▸ **WORK TO BE COMPLETED**
Emit the entire listing verbatim.

▸ **MATERIAL TO PROCESS**

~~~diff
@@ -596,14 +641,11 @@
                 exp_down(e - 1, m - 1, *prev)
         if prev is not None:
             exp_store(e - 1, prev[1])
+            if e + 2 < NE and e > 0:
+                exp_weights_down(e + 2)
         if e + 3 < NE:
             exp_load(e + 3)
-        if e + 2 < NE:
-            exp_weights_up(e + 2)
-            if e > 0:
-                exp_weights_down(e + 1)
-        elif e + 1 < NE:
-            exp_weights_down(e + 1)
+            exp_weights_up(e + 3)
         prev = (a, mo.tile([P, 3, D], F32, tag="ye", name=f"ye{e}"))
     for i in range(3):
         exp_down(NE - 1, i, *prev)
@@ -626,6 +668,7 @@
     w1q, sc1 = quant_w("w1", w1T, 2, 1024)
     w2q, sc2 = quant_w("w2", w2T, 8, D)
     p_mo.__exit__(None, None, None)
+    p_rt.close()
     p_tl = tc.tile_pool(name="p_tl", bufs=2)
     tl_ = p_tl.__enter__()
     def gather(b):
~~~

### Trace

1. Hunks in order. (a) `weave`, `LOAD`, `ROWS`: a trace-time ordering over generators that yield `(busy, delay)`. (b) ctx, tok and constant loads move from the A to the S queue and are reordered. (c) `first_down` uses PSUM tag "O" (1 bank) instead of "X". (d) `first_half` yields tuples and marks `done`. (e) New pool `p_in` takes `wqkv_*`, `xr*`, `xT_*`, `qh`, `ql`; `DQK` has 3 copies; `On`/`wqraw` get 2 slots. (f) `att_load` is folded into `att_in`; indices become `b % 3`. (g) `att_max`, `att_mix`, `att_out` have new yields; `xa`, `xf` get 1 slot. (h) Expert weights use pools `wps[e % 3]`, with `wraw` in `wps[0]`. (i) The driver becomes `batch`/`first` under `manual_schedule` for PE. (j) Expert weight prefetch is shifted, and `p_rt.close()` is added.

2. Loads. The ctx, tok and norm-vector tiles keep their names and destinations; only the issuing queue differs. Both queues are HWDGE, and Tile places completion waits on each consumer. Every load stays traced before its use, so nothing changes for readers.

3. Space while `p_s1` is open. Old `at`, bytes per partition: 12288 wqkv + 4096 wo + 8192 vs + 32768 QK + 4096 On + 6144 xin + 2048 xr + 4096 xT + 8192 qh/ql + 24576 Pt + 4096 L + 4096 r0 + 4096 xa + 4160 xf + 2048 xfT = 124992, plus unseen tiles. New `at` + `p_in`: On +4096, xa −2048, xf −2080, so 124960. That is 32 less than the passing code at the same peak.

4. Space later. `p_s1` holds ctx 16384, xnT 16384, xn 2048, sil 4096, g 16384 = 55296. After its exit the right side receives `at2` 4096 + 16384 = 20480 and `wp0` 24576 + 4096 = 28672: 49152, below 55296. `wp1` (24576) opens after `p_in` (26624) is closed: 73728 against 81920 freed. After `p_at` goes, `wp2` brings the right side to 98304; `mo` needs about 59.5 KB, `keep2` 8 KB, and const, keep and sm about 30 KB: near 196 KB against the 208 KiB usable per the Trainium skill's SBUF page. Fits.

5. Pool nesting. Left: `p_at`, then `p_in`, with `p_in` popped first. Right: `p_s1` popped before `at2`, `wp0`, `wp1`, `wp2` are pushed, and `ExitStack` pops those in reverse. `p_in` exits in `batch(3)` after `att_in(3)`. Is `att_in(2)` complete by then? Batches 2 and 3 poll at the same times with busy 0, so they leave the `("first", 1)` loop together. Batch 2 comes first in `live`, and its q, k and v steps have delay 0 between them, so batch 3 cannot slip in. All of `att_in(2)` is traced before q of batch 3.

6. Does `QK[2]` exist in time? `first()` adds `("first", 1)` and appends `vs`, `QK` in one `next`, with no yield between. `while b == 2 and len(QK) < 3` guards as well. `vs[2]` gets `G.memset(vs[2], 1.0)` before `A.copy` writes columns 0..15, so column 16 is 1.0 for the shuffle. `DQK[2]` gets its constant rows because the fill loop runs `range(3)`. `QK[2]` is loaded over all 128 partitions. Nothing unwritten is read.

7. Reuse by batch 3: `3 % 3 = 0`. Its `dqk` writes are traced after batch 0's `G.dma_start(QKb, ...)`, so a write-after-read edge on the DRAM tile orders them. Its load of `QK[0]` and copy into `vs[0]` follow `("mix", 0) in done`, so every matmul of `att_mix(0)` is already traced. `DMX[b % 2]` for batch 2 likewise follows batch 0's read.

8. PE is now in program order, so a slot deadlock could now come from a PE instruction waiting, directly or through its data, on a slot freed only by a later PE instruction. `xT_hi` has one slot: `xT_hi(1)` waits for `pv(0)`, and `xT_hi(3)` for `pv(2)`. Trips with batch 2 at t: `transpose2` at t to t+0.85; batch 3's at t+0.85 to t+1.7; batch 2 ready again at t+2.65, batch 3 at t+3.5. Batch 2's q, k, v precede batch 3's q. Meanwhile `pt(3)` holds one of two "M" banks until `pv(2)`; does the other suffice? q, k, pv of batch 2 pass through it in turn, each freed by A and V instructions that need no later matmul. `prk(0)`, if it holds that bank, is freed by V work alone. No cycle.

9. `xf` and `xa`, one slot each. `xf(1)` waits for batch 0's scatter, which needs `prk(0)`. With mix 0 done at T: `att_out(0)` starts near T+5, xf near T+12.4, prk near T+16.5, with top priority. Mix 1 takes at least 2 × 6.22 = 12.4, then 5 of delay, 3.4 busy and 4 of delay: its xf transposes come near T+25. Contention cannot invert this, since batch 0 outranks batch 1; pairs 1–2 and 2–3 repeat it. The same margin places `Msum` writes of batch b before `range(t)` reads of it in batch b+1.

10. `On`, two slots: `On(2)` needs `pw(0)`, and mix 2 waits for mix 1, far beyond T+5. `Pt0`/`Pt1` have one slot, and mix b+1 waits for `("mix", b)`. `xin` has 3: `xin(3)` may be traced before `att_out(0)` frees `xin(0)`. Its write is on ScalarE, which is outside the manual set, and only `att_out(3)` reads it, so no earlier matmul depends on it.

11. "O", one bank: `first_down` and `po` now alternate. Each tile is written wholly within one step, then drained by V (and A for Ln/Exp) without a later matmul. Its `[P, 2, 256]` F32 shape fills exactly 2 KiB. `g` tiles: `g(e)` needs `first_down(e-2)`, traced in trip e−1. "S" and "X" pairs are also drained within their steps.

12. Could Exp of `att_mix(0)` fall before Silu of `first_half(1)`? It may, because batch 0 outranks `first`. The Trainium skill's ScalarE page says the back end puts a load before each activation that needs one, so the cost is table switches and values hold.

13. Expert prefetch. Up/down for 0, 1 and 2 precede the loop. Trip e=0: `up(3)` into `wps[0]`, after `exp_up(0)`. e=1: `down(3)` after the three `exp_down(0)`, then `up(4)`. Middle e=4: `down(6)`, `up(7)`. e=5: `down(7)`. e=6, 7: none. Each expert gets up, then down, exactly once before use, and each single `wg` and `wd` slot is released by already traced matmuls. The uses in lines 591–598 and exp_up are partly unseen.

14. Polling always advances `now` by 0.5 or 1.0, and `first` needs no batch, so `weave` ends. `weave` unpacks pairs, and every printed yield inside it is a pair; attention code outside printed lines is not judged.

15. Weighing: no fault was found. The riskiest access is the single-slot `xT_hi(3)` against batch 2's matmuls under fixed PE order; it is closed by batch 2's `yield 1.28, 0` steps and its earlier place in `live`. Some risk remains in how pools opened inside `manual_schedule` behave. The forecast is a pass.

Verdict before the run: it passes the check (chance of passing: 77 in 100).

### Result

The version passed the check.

▸ **RESULT FOR THIS TASK**
~~~diff
@@ -596,14 +641,11 @@
                 exp_down(e - 1, m - 1, *prev)
         if prev is not None:
             exp_store(e - 1, prev[1])
+            if e + 2 < NE and e > 0:
+                exp_weights_down(e + 2)
         if e + 3 < NE:
             exp_load(e + 3)
-        if e + 2 < NE:
-            exp_weights_up(e + 2)
-            if e > 0:
-                exp_weights_down(e + 1)
-        elif e + 1 < NE:
-            exp_weights_down(e + 1)
+            exp_weights_up(e + 3)
         prev = (a, mo.tile([P, 3, D], F32, tag="ye", name=f"ye{e}"))
     for i in range(3):
         exp_down(NE - 1, i, *prev)
@@ -626,6 +668,7 @@
     w1q, sc1 = quant_w("w1", w1T, 2, 1024)
     w2q, sc2 = quant_w("w2", w2T, 8, D)
     p_mo.__exit__(None, None, None)
+    p_rt.close()
     p_tl = tc.tile_pool(name="p_tl", bufs=2)
     tl_ = p_tl.__enter__()
     def gather(b):
~~~

### Trace

1. Hunks in order. (a) `weave`, `LOAD`, `ROWS`: a trace-time ordering over generators that yield `(busy, delay)`. (b) ctx, tok and constant loads move from the A to the S queue and are reordered. (c) `first_down` uses PSUM tag "O" (1 bank) instead of "X". (d) `first_half` yields tuples and marks `done`. (e) New pool `p_in` takes `wqkv_*`, `xr*`, `xT_*`, `qh`, `ql`; `DQK` has 3 copies; `On`/`wqraw` get 2 slots. (f) `att_load` is folded into `att_in`; indices become `b % 3`. (g) `att_max`, `att_mix`, `att_out` have new yields; `xa`, `xf` get 1 slot. (h) Expert weights use pools `wps[e % 3]`, with `wraw` in `wps[0]`. (i) The driver becomes `batch`/`first` under `manual_schedule` for PE. (j) Expert weight prefetch is shifted, and `p_rt.close()` is added.

2. Loads. The ctx, tok and norm-vector tiles keep their names and destinations; only the issuing queue differs. Both queues are HWDGE, and Tile places completion waits on each consumer. Every load stays traced before its use, so nothing changes for readers.

3. Space while `p_s1` is open. Old `at`, bytes per partition: 12288 wqkv + 4096 wo + 8192 vs + 32768 QK + 4096 On + 6144 xin + 2048 xr + 4096 xT + 8192 qh/ql + 24576 Pt + 4096 L + 4096 r0 + 4096 xa + 4160 xf + 2048 xfT = 124992, plus unseen tiles. New `at` + `p_in`: On +4096, xa −2048, xf −2080, so 124960. That is 32 less than the passing code at the same peak.

4. Space later. `p_s1` holds ctx 16384, xnT 16384, xn 2048, sil 4096, g 16384 = 55296. After its exit the right side receives `at2` 4096 + 16384 = 20480 and `wp0` 24576 + 4096 = 28672: 49152, below 55296. `wp1` (24576) opens after `p_in` (26624) is closed: 73728 against 81920 freed. After `p_at` goes, `wp2` brings the right side to 98304; `mo` needs about 59.5 KB, `keep2` 8 KB, and const, keep and sm about 30 KB: near 196 KB against the 208 KiB usable per the Trainium skill's SBUF page. Fits.

5. Pool nesting. Left: `p_at`, then `p_in`, with `p_in` popped first. Right: `p_s1` popped before `at2`, `wp0`, `wp1`, `wp2` are pushed, and `ExitStack` pops those in reverse. `p_in` exits in `batch(3)` after `att_in(3)`. Is `att_in(2)` complete by then? Batches 2 and 3 poll at the same times with busy 0, so they leave the `("first", 1)` loop together. Batch 2 comes first in `live`, and its q, k and v steps have delay 0 between them, so batch 3 cannot slip in. All of `att_in(2)` is traced before q of batch 3.

6. Does `QK[2]` exist in time? `first()` adds `("first", 1)` and appends `vs`, `QK` in one `next`, with no yield between. `while b == 2 and len(QK) < 3` guards as well. `vs[2]` gets `G.memset(vs[2], 1.0)` before `A.copy` writes columns 0..15, so column 16 is 1.0 for the shuffle. `DQK[2]` gets its constant rows because the fill loop runs `range(3)`. `QK[2]` is loaded over all 128 partitions. Nothing unwritten is read.

7. Reuse by batch 3: `3 % 3 = 0`. Its `dqk` writes are traced after batch 0's `G.dma_start(QKb, ...)`, so a write-after-read edge on the DRAM tile orders them. Its load of `QK[0]` and copy into `vs[0]` follow `("mix", 0) in done`, so every matmul of `att_mix(0)` is already traced. `DMX[b % 2]` for batch 2 likewise follows batch 0's read.

8. PE is now in program order, so a slot deadlock could now come from a PE instruction waiting, directly or through its data, on a slot freed only by a later PE instruction. `xT_hi` has one slot: `xT_hi(1)` waits for `pv(0)`, and `xT_hi(3)` for `pv(2)`. Trips with batch 2 at t: `transpose2` at t to t+0.85; batch 3's at t+0.85 to t+1.7; batch 2 ready again at t+2.65, batch 3 at t+3.5. Batch 2's q, k, v precede batch 3's q. Meanwhile `pt(3)` holds one of two "M" banks until `pv(2)`; does the other suffice? q, k, pv of batch 2 pass through it in turn, each freed by A and V instructions that need no later matmul. `prk(0)`, if it holds that bank, is freed by V work alone. No cycle.

9. `xf` and `xa`, one slot each. `xf(1)` waits for batch 0's scatter, which needs `prk(0)`. With mix 0 done at T: `att_out(0)` starts near T+5, xf near T+12.4, prk near T+16.5, with top priority. Mix 1 takes at least 2 × 6.22 = 12.4, then 5 of delay, 3.4 busy and 4 of delay: its xf transposes come near T+25. Contention cannot invert this, since batch 0 outranks batch 1; pairs 1–2 and 2–3 repeat it. The same margin places `Msum` writes of batch b before `range(t)` reads of it in batch b+1.

10. `On`, two slots: `On(2)` needs `pw(0)`, and mix 2 waits for mix 1, far beyond T+5. `Pt0`/`Pt1` have one slot, and mix b+1 waits for `("mix", b)`. `xin` has 3: `xin(3)` may be traced before `att_out(0)` frees `xin(0)`. Its write is on ScalarE, which is outside the manual set, and only `att_out(3)` reads it, so no earlier matmul depends on it.

11. "O", one bank: `first_down` and `po` now alternate. Each tile is written wholly within one step, then drained by V (and A for Ln/Exp) without a later matmul. Its `[P, 2, 256]` F32 shape fills exactly 2 KiB. `g` tiles: `g(e)` needs `first_down(e-2)`, traced in trip e−1. "S" and "X" pairs are also drained within their steps.

12. Could Exp of `att_mix(0)` fall before Silu of `first_half(1)`? It may, because batch 0 outranks `first`. The Trainium skill's ScalarE page says the back end puts a load before each activation that needs one, so the cost is table switches and values hold.

13. Expert prefetch. Up/down for 0, 1 and 2 precede the loop. Trip e=0: `up(3)` into `wps[0]`, after `exp_up(0)`. e=1: `down(3)` after the three `exp_down(0)`, then `up(4)`. Middle e=4: `down(6)`, `up(7)`. e=5: `down(7)`. e=6, 7: none. Each expert gets up, then down, exactly once before use, and each single `wg` and `wd` slot is released by already traced matmuls. The uses in lines 591–598 and exp_up are partly unseen.

14. Polling always advances `now` by 0.5 or 1.0, and `first` needs no batch, so `weave` ends. `weave` unpacks pairs, and every printed yield inside it is a pair; attention code outside printed lines is not judged.

15. Weighing: no fault was found. The riskiest access is the single-slot `xT_hi(3)` against batch 2's matmuls under fixed PE order; it is closed by batch 2's `yield 1.28, 0` steps and its earlier place in `live`. Some risk remains in how pools opened inside `manual_schedule` behave. The forecast is a pass.

Verdict before the run: it passes the check (chance of passing: 77 in 100).

### Result

The version passed the check.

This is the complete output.